* DATA FOR ANALYSIS:
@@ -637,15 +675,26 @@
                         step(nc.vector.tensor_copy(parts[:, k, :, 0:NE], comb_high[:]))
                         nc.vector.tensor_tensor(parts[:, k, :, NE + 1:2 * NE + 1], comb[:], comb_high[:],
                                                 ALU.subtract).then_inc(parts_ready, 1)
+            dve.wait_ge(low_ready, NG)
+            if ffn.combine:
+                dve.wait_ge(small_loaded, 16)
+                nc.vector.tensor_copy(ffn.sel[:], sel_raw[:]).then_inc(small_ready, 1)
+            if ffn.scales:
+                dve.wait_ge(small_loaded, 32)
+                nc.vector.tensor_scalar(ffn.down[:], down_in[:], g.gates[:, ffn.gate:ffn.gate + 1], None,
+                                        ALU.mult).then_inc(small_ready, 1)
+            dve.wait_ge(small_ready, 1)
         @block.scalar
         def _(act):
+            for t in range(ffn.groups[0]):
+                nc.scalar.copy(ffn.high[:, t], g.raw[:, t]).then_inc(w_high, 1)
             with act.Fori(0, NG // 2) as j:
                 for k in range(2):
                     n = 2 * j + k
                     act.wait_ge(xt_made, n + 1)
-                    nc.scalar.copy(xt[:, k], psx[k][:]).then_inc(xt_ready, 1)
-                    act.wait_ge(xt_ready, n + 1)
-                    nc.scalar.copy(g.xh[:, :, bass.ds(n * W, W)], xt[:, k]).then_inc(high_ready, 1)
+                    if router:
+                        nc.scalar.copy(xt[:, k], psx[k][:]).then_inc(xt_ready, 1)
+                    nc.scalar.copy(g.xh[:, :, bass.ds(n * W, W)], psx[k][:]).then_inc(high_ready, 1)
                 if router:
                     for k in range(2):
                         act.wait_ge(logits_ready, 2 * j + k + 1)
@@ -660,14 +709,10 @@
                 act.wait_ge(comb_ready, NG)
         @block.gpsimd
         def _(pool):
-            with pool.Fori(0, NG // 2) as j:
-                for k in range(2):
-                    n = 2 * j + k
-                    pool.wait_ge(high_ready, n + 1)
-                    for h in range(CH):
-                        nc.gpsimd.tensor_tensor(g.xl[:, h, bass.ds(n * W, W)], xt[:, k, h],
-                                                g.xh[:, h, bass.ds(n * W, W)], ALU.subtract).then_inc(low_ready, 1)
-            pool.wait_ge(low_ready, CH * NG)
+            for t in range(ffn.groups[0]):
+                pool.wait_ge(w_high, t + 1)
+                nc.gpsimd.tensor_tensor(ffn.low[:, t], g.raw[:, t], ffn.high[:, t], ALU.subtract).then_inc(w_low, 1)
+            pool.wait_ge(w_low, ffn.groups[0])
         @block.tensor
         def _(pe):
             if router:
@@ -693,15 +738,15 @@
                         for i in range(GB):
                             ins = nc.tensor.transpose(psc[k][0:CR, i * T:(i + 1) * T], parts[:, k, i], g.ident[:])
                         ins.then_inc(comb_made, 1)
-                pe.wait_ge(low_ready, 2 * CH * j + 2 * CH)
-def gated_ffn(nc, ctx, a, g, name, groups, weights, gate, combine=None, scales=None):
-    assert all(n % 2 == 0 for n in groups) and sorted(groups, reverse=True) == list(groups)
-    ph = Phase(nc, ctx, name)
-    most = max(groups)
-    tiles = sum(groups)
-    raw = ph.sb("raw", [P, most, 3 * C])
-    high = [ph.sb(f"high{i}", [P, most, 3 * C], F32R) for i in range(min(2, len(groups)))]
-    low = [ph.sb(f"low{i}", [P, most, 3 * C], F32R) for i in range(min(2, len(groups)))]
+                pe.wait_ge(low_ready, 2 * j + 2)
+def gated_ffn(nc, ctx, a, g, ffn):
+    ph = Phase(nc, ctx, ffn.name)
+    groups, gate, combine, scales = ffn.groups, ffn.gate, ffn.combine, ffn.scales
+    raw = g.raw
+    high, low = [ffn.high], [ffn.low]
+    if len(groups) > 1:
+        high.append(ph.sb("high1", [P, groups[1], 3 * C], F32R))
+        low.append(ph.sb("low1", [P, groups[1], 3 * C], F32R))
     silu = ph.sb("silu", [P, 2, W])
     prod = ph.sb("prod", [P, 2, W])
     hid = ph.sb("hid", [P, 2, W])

==

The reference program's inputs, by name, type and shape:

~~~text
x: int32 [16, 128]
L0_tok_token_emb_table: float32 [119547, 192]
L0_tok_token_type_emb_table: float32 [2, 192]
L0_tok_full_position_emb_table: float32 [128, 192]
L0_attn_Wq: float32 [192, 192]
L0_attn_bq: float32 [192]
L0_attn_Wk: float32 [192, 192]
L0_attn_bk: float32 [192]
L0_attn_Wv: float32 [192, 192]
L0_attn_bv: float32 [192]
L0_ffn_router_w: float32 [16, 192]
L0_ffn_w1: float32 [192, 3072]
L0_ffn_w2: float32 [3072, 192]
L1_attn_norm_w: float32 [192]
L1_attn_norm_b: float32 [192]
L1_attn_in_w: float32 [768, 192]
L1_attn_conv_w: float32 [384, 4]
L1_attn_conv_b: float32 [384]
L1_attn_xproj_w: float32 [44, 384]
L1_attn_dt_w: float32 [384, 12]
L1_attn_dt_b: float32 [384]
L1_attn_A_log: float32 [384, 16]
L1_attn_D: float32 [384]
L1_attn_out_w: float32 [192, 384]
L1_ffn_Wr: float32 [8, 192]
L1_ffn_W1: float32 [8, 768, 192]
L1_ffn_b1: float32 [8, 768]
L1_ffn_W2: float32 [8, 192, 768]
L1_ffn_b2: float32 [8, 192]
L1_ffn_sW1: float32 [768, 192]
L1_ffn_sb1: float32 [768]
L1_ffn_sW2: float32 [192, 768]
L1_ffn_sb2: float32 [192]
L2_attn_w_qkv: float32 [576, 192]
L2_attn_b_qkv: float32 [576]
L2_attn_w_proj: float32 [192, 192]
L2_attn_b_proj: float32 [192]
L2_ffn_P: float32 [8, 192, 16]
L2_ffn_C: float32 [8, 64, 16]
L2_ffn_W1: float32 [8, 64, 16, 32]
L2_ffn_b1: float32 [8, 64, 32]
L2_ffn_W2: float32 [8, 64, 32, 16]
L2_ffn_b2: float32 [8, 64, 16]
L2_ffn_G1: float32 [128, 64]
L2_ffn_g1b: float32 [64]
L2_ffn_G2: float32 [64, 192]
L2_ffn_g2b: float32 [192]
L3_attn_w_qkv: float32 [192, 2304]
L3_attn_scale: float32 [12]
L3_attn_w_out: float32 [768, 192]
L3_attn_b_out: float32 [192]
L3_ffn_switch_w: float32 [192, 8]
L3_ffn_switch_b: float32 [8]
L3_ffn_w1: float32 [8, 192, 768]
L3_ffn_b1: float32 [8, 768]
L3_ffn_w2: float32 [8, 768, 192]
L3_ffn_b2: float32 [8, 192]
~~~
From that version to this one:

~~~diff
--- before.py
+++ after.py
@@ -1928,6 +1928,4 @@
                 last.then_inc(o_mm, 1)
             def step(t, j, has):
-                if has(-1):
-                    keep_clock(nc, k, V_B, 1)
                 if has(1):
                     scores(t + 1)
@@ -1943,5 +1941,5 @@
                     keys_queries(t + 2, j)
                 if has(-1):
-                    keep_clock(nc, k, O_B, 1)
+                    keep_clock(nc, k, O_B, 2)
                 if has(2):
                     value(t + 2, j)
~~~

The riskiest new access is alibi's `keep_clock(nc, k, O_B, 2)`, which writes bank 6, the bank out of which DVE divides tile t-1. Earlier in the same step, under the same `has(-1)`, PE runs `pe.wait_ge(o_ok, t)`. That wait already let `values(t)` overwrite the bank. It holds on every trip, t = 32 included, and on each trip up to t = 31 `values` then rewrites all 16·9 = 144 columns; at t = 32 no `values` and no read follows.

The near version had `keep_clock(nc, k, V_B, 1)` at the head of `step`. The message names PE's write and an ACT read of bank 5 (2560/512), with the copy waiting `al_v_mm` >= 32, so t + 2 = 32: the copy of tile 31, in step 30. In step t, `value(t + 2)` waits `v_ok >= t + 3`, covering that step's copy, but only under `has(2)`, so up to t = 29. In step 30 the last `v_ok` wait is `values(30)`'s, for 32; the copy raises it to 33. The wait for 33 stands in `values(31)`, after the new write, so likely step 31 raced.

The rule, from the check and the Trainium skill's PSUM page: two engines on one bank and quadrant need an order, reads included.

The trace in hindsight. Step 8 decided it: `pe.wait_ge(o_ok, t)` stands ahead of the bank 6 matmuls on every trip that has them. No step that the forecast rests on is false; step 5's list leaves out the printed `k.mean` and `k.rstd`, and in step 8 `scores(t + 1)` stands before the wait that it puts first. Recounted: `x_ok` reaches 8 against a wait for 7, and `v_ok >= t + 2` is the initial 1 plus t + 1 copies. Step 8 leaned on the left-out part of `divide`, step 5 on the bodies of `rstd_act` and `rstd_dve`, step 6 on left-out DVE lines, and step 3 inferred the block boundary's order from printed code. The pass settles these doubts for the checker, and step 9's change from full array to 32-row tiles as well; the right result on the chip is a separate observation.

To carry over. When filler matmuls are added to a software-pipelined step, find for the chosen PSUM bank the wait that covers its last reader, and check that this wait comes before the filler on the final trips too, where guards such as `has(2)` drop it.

==

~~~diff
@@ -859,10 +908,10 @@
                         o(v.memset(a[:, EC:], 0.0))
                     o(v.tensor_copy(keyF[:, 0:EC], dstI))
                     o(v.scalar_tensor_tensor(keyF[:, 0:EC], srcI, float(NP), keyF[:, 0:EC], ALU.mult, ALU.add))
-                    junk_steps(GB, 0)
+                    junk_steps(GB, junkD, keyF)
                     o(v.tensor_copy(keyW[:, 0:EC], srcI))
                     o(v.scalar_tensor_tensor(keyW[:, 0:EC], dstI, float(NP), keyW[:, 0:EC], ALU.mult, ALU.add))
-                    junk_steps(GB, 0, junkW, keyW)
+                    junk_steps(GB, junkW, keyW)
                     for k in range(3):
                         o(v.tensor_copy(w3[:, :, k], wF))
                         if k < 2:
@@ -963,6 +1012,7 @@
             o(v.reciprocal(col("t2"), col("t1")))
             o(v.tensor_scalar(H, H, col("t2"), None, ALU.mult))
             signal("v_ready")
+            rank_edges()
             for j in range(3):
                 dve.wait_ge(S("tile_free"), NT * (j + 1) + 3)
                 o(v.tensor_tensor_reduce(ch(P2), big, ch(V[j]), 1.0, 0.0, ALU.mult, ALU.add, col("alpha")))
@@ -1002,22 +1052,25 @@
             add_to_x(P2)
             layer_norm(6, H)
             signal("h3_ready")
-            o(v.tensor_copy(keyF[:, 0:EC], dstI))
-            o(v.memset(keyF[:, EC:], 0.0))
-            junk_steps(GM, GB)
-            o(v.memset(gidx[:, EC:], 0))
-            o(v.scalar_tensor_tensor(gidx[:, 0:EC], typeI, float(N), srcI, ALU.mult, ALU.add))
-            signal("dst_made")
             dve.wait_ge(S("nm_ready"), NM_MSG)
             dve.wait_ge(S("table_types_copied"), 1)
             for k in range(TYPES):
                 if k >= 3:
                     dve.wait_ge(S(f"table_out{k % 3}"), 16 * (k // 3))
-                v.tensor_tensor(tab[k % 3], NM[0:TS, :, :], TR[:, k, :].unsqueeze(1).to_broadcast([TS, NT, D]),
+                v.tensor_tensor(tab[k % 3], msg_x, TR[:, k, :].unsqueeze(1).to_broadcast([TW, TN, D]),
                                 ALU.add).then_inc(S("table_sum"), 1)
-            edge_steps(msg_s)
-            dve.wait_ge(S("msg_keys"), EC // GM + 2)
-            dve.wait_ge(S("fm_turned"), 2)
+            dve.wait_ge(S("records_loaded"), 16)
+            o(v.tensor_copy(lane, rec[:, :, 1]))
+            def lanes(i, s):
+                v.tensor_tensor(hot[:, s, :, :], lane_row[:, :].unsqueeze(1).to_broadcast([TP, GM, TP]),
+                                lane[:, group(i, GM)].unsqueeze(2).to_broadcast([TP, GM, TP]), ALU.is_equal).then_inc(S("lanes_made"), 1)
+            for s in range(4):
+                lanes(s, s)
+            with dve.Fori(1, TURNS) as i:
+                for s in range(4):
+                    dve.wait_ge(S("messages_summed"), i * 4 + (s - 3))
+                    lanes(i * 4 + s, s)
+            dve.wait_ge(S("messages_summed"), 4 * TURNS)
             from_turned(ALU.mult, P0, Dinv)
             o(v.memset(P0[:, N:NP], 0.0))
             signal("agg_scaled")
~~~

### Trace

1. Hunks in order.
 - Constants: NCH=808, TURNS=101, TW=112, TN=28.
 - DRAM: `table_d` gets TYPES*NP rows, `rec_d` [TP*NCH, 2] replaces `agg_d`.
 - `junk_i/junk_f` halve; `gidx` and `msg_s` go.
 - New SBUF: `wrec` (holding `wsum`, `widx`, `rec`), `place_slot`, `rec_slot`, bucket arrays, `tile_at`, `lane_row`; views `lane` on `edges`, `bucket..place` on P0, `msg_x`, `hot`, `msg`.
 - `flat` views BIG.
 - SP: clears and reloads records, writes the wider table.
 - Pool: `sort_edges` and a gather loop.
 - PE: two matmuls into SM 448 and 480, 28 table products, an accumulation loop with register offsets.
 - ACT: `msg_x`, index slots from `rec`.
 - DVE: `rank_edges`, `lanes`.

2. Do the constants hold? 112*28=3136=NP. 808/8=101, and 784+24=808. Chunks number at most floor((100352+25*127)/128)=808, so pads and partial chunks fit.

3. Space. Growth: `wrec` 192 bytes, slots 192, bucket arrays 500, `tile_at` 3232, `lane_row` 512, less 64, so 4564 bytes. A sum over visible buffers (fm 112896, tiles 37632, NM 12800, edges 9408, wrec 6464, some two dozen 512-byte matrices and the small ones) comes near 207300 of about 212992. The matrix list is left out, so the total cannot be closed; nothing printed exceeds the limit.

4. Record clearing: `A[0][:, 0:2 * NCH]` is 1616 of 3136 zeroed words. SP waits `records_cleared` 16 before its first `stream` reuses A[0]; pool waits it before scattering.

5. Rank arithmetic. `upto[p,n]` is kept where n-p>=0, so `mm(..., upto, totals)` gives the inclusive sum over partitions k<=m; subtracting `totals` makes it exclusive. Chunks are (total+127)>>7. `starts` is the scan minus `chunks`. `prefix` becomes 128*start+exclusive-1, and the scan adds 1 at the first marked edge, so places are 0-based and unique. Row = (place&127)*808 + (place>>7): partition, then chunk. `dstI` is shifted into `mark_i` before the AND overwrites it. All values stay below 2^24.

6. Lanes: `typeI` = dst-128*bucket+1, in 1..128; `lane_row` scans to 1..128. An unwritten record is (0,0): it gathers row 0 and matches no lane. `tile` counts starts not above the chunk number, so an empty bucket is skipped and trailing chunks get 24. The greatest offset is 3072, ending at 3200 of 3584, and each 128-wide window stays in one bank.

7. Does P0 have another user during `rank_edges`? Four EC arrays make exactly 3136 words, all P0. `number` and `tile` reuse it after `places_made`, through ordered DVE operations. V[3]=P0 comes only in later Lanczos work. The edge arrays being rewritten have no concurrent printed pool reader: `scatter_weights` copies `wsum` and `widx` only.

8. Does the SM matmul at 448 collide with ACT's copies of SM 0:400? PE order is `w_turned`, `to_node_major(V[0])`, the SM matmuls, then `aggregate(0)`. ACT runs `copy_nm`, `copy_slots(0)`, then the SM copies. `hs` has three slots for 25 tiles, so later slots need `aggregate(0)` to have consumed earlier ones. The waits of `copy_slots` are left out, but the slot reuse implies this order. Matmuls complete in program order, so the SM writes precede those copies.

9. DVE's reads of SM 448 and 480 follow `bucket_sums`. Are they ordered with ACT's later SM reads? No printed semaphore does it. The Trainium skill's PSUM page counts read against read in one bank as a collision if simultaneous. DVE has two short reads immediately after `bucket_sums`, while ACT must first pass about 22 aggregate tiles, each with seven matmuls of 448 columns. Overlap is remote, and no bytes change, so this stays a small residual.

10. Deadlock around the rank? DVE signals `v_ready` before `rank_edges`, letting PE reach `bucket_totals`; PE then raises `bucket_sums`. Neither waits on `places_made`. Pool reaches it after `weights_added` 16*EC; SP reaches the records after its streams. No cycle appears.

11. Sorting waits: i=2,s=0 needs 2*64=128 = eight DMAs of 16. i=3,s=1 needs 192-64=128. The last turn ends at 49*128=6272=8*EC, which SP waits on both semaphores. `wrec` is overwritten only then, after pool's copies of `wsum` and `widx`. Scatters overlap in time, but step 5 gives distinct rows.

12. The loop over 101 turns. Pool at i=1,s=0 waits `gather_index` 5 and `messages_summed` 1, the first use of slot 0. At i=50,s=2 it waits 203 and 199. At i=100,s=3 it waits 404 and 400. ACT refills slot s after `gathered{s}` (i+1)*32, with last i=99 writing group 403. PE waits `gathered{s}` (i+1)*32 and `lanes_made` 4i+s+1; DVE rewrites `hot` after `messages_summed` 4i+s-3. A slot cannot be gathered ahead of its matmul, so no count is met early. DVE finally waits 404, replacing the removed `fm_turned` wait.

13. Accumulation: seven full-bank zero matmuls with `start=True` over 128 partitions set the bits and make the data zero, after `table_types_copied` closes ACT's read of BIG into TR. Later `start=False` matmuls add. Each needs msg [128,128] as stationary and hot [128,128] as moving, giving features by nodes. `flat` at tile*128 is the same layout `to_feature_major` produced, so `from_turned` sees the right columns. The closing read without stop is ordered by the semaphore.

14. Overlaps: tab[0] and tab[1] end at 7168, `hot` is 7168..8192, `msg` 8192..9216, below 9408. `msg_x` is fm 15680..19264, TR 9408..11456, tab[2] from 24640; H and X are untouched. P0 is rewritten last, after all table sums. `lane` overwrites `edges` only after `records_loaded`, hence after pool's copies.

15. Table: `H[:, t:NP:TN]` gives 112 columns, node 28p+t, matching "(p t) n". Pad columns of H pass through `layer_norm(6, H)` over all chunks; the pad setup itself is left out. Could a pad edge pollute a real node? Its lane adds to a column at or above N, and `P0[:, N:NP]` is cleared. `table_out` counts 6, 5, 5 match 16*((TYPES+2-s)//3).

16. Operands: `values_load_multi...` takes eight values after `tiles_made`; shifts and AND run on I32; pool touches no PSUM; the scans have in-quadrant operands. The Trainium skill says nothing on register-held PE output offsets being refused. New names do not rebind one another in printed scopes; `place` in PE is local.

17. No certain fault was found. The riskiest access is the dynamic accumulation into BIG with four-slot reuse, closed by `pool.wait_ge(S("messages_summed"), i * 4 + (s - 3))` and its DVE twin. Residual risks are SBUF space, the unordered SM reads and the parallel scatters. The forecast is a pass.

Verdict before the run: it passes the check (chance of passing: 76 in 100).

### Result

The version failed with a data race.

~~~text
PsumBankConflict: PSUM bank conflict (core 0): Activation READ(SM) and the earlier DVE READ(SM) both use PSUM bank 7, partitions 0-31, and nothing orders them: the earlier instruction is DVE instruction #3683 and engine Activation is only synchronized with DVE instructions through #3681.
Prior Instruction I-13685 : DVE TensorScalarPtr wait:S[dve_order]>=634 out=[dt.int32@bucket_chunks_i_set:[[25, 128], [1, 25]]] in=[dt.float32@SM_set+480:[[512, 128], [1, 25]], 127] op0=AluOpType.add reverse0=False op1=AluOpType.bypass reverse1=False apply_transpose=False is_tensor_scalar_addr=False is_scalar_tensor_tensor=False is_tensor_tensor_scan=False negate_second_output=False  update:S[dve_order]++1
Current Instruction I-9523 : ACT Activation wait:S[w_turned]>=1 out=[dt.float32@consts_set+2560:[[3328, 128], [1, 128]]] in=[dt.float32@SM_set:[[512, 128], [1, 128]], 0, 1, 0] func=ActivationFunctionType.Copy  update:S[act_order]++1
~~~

* TASK DESCRIPTION:
Filter the listing down to the lines holding the word "partitions", and return those.

* TASK RESULT:
5. Rank arithmetic. `upto[p,n]` is kept where n-p>=0, so `mm(..., upto, totals)` gives the inclusive sum over partitions k<=m; subtracting `totals` makes it exclusive. Chunks are (total+127)>>7. `starts` is the scan minus `chunks`. `prefix` becomes 128*start+exclusive-1, and the scan adds 1 at the first marked edge, so places are 0-based and unique. Row = (place&127)*808 + (place>>7): partition, then chunk. `dstI` is shifted into `mark_i` before the AND overwrites it. All values stay below 2^24.
13. Accumulation: seven full-bank zero matmuls with `start=True` over 128 partitions set the bits and make the data zero, after `table_types_copied` closes ACT's read of BIG into TR. Later `start=False` matmuls add. Each needs msg [128,128] as stationary and hot [128,128] as moving, giving features by nodes. `flat` at tile*128 is the same layout `to_feature_major` produced, so `from_turned` sees the right columns. The closing read without stop is ordered by the semaphore.
PsumBankConflict: PSUM bank conflict (core 0): Activation READ(SM) and the earlier DVE READ(SM) both use PSUM bank 7, partitions 0-31, and nothing orders them: the earlier instruction is DVE instruction #3683 and engine Activation is only synchronized with DVE instructions through #3681.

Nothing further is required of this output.